EXERCISE DETAILS: After locating the line that holds "Current Instruction I-14878", output it and all following lines word for word, stopping only at the end of the data.

[Stored records]
------------------------------------------------------------------------
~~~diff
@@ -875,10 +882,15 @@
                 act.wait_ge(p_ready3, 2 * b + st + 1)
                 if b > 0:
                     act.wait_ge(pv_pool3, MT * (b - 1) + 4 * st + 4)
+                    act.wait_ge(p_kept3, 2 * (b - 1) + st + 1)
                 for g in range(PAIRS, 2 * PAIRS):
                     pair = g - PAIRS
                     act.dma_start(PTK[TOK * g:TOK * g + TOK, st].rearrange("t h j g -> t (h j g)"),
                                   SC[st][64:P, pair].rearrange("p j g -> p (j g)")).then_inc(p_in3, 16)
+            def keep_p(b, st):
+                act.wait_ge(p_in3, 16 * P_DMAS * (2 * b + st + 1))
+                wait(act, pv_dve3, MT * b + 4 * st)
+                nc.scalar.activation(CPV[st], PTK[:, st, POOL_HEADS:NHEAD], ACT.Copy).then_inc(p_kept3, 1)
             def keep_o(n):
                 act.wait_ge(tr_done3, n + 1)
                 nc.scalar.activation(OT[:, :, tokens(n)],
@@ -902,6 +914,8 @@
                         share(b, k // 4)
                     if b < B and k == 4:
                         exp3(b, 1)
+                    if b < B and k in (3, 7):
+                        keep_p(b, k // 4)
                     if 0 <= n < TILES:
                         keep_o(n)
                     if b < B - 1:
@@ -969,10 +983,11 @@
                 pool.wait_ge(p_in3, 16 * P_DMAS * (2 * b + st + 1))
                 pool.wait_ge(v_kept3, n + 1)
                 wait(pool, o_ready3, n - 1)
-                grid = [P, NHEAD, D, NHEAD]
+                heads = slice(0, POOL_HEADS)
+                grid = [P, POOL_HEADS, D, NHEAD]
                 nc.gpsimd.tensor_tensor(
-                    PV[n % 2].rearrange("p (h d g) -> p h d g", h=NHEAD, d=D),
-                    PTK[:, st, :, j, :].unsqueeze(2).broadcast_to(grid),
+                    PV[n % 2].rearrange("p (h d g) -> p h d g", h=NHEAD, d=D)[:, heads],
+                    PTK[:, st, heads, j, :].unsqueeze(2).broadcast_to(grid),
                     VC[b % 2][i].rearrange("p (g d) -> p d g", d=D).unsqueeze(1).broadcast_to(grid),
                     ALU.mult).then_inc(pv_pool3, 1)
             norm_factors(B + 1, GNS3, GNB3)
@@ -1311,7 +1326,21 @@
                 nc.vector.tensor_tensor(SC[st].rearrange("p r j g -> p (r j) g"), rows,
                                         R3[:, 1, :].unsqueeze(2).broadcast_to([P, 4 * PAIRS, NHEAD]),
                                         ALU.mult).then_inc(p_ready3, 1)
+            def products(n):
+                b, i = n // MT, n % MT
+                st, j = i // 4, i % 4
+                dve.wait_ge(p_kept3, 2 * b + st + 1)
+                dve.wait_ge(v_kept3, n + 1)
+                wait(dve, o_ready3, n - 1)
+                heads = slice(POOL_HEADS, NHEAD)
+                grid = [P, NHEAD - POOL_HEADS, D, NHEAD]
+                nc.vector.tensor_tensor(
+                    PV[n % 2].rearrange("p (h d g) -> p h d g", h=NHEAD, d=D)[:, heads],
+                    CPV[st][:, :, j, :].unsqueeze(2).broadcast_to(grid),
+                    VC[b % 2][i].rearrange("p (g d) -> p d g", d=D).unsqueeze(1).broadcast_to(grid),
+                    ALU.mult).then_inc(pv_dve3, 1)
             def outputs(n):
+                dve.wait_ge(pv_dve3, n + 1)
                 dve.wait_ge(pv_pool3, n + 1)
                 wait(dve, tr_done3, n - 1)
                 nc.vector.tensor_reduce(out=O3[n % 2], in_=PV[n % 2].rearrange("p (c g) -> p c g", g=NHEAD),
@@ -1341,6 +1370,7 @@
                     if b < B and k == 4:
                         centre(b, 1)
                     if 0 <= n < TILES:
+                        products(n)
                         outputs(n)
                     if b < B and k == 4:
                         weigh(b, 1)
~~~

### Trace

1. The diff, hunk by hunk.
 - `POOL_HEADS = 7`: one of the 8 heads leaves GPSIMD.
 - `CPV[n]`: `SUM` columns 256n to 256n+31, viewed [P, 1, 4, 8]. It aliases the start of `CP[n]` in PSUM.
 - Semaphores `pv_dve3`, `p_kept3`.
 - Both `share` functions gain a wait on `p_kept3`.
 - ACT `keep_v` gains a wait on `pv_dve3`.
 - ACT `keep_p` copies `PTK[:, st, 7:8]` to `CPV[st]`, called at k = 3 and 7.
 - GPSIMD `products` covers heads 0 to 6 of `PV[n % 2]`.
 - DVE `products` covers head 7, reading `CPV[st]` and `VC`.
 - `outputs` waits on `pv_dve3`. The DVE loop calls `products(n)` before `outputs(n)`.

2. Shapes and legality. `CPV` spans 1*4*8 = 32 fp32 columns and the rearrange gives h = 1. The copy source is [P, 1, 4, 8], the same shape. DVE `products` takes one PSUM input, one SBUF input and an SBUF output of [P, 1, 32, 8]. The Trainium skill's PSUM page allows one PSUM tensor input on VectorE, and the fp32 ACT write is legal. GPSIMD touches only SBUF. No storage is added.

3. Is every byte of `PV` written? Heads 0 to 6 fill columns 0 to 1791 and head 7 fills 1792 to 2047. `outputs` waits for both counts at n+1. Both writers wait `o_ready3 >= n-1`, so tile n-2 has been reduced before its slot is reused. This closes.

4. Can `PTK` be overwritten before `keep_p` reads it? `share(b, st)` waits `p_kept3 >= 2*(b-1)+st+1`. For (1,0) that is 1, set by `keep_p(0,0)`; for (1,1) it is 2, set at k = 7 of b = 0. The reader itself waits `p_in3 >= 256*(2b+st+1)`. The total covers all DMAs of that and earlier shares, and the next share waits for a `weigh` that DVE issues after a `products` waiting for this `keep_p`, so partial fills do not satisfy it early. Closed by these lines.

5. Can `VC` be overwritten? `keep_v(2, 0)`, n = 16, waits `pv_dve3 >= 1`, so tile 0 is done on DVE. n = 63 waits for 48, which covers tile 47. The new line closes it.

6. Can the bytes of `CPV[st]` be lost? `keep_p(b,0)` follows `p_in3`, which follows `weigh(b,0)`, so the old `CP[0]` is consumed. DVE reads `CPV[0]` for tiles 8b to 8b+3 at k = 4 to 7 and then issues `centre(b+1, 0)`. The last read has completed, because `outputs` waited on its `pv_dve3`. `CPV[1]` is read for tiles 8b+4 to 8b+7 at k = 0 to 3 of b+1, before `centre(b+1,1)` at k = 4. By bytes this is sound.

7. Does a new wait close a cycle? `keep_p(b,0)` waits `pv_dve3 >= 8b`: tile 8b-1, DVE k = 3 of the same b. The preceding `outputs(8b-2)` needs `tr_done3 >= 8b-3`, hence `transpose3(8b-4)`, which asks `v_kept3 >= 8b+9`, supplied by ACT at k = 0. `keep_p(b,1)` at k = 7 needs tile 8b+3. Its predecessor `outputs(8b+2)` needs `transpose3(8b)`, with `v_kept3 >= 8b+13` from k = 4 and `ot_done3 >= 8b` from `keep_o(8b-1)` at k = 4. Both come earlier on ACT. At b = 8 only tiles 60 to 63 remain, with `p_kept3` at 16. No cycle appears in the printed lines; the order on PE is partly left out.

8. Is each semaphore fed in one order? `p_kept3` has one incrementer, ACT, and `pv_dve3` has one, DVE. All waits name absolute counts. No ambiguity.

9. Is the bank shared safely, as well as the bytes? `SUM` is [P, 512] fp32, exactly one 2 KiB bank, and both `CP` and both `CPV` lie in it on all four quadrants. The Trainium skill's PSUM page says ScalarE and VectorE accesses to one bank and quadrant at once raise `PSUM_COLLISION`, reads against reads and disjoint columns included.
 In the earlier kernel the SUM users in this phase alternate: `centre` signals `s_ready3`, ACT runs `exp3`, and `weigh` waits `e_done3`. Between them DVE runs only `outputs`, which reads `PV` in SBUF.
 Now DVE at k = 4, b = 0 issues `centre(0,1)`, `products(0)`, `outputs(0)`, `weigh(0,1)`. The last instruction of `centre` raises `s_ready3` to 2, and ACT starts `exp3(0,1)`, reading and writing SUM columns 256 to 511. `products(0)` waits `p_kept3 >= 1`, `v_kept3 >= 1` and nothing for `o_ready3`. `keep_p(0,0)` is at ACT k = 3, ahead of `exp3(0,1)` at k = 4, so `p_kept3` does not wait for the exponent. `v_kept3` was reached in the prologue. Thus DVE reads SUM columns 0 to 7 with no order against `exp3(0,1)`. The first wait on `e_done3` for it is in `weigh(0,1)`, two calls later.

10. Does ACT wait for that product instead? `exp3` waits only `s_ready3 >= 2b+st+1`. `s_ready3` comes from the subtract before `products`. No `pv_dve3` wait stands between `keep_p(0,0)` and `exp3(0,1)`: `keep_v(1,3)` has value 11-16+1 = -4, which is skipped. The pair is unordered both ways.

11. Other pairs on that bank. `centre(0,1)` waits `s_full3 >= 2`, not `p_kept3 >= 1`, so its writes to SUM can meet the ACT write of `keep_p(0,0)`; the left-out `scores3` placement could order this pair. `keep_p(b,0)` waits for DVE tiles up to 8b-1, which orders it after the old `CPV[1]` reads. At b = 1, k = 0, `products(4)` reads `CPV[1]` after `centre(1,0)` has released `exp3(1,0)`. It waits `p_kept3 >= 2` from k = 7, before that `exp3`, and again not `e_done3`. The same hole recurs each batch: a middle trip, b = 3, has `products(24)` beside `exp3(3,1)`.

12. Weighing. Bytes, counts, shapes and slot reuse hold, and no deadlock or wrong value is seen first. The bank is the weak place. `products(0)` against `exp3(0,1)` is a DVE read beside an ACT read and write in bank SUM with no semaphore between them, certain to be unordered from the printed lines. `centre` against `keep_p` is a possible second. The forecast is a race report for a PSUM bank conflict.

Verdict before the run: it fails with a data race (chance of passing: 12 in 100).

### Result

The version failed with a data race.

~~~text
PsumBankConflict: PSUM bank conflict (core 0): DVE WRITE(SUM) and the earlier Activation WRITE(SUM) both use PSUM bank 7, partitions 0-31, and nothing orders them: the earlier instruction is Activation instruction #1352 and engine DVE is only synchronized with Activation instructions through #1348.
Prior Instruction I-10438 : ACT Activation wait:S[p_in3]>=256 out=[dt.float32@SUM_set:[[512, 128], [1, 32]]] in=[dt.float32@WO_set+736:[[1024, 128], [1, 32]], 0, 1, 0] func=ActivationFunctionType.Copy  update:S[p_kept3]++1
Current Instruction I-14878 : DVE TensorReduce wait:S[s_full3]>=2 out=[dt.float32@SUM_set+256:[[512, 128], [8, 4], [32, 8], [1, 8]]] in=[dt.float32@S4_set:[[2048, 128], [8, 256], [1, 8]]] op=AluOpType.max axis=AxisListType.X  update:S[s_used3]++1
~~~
------------------------------------------------------------------------
RESULT FOR THIS EXERCISE:
Current Instruction I-14878 : DVE TensorReduce wait:S[s_full3]>=2 out=[dt.float32@SUM_set+256:[[512, 128], [8, 4], [32, 8], [1, 8]]] in=[dt.float32@S4_set:[[2048, 128], [8, 256], [1, 8]]] op=AluOpType.max axis=AxisListType.X  update:S[s_used3]++1
~~~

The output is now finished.